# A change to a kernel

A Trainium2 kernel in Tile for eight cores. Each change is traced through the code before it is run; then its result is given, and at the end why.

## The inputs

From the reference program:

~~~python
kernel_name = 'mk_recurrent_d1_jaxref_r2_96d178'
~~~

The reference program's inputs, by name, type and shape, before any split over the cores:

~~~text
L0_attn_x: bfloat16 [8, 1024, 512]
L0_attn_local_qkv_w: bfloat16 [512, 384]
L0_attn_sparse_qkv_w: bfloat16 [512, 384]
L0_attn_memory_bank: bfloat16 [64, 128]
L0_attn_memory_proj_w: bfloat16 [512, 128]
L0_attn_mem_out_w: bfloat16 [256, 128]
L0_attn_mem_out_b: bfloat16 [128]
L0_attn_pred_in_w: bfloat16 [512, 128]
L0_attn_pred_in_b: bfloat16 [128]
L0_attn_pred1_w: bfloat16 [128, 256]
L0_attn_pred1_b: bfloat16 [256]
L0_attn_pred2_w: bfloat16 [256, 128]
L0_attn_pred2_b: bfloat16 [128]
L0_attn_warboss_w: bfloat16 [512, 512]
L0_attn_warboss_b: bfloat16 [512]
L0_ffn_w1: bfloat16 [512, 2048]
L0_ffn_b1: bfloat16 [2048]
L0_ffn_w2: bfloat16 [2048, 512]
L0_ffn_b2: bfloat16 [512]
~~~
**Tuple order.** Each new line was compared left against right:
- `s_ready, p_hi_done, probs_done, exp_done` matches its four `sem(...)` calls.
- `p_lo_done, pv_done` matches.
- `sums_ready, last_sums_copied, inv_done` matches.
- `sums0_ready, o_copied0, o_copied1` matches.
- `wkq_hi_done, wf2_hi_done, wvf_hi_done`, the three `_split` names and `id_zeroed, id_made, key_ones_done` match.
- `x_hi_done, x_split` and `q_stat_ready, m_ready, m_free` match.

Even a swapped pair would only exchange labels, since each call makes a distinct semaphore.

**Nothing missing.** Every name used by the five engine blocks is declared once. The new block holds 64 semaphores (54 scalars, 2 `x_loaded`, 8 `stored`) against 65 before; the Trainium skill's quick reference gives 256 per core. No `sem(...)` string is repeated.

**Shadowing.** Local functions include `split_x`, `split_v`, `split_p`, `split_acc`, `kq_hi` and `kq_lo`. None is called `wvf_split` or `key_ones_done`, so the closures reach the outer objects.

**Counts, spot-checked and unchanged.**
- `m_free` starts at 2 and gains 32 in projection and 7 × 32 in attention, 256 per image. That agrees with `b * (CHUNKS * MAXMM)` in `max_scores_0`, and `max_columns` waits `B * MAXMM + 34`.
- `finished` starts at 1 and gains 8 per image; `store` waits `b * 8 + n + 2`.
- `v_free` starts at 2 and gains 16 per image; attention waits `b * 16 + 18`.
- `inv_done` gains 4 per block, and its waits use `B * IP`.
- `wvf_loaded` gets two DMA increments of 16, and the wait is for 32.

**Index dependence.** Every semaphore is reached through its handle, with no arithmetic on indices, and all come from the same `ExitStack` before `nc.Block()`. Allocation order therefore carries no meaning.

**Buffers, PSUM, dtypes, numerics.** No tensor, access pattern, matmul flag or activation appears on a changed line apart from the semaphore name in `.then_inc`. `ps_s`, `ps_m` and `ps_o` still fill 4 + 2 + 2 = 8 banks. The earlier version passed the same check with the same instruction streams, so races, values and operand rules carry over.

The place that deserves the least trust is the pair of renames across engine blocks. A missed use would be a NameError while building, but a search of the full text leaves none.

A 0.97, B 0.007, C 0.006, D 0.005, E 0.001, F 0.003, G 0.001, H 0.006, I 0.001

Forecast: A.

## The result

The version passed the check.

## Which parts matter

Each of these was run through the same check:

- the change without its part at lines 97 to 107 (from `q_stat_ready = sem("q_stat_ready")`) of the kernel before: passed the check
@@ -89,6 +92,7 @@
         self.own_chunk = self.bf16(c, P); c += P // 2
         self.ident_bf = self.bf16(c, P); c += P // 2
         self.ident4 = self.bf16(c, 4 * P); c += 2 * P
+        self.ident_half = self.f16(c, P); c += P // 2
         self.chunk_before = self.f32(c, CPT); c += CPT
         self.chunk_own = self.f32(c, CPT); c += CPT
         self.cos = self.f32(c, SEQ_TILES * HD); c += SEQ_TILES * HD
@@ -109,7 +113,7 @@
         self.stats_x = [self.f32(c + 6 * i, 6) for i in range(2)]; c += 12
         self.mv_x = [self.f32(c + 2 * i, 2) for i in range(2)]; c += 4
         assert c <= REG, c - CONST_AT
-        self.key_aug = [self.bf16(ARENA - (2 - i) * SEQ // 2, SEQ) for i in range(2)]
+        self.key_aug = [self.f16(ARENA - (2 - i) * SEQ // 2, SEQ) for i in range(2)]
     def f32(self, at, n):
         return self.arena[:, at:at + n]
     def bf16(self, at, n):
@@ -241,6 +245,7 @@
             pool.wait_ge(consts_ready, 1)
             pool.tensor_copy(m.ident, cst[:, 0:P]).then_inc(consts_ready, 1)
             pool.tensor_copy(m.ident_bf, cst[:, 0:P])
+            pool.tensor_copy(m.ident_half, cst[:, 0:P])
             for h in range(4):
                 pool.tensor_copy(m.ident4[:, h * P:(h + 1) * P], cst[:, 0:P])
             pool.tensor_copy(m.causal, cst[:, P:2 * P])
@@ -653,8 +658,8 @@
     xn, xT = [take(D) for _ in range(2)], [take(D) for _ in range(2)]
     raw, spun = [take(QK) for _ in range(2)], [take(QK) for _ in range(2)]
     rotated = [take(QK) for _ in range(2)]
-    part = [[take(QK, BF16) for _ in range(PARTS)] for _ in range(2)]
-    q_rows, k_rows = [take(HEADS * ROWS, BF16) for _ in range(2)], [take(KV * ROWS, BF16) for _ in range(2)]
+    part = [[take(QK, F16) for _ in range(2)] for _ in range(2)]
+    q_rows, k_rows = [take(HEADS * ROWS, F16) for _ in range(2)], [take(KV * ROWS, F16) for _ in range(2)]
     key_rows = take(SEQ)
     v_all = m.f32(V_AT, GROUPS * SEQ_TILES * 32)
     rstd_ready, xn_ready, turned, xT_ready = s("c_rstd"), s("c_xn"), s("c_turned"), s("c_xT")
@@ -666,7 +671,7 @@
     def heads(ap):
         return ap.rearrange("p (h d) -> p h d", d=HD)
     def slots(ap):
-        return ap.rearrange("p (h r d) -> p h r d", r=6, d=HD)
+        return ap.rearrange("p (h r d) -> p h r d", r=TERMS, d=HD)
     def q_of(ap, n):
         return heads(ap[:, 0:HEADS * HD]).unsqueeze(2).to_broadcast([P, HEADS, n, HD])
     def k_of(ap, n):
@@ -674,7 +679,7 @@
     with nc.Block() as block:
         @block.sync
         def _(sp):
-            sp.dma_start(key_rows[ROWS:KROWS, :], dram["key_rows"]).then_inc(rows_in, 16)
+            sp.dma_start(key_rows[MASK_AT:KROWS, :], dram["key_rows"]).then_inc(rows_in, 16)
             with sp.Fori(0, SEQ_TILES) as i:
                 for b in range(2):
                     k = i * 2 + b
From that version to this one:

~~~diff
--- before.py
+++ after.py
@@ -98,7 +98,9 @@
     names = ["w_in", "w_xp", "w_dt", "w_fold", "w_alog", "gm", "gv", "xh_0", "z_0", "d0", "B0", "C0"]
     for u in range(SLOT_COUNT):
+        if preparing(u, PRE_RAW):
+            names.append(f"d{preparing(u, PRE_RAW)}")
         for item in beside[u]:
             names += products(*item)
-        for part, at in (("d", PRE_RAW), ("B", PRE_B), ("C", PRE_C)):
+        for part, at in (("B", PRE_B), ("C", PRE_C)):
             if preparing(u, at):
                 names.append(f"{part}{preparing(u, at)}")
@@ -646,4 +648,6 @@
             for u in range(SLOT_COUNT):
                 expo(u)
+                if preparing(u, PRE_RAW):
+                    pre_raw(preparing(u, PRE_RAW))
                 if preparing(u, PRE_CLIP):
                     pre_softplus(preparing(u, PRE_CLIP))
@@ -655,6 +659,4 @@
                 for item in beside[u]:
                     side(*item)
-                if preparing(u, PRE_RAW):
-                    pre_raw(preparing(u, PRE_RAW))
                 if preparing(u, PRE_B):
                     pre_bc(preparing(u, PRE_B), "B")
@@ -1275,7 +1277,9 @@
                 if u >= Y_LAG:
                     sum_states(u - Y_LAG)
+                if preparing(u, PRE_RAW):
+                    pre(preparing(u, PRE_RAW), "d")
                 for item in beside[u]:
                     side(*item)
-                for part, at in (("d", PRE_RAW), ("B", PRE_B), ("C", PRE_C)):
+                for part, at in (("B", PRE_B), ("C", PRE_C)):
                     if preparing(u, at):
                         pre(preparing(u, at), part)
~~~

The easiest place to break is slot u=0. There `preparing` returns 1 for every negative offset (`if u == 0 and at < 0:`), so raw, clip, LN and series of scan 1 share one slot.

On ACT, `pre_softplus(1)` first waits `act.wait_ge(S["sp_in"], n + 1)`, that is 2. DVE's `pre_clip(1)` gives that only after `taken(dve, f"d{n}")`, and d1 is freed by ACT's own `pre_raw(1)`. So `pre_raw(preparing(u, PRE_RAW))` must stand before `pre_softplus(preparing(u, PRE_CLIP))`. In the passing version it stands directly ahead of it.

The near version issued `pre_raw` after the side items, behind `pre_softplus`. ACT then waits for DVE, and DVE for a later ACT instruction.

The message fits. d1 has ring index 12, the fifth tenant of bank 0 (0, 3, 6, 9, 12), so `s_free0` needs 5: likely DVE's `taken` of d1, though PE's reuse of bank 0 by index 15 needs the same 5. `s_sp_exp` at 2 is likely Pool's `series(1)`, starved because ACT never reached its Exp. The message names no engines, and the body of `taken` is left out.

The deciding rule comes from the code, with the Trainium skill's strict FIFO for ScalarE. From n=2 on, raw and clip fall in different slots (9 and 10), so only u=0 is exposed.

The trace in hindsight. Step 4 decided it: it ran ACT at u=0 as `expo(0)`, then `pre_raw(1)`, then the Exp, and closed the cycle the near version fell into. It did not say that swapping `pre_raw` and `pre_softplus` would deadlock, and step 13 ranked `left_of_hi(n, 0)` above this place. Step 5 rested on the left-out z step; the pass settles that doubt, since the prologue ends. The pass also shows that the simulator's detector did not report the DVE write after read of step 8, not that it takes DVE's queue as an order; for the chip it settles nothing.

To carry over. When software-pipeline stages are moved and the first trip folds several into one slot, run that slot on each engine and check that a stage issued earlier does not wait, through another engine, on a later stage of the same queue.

-=-=-

> _Task prompt_:
Using the entries above, repeat only the lines from the one containing "L0_attn_warboss_b: bfloat16 [512]" through the one containing "wait is for 32.", end lines included.

> _Output of the task_:
L0_attn_warboss_b: bfloat16 [512]
L0_ffn_w1: bfloat16 [512, 2048]
L0_ffn_b1: bfloat16 [2048]
L0_ffn_w2: bfloat16 [2048, 512]
L0_ffn_b2: bfloat16 [512]
~~~
**Tuple order.** Each new line was compared left against right:
- `s_ready, p_hi_done, probs_done, exp_done` matches its four `sem(...)` calls.
- `p_lo_done, pv_done` matches.
- `sums_ready, last_sums_copied, inv_done` matches.
- `sums0_ready, o_copied0, o_copied1` matches.
- `wkq_hi_done, wf2_hi_done, wvf_hi_done`, the three `_split` names and `id_zeroed, id_made, key_ones_done` match.
- `x_hi_done, x_split` and `q_stat_ready, m_ready, m_free` match.

Even a swapped pair would only exchange labels, since each call makes a distinct semaphore.

**Nothing missing.** Every name used by the five engine blocks is declared once. The new block holds 64 semaphores (54 scalars, 2 `x_loaded`, 8 `stored`) against 65 before; the Trainium skill's quick reference gives 256 per core. No `sem(...)` string is repeated.

**Shadowing.** Local functions include `split_x`, `split_v`, `split_p`, `split_acc`, `kq_hi` and `kq_lo`. None is called `wvf_split` or `key_ones_done`, so the closures reach the outer objects.

**Counts, spot-checked and unchanged.**
- `m_free` starts at 2 and gains 32 in projection and 7 × 32 in attention, 256 per image. That agrees with `b * (CHUNKS * MAXMM)` in `max_scores_0`, and `max_columns` waits `B * MAXMM + 34`.
- `finished` starts at 1 and gains 8 per image; `store` waits `b * 8 + n + 2`.
- `v_free` starts at 2 and gains 16 per image; attention waits `b * 16 + 18`.
- `inv_done` gains 4 per block, and its waits use `B * IP`.
- `wvf_loaded` gets two DMA increments of 16, and the wait is for 32.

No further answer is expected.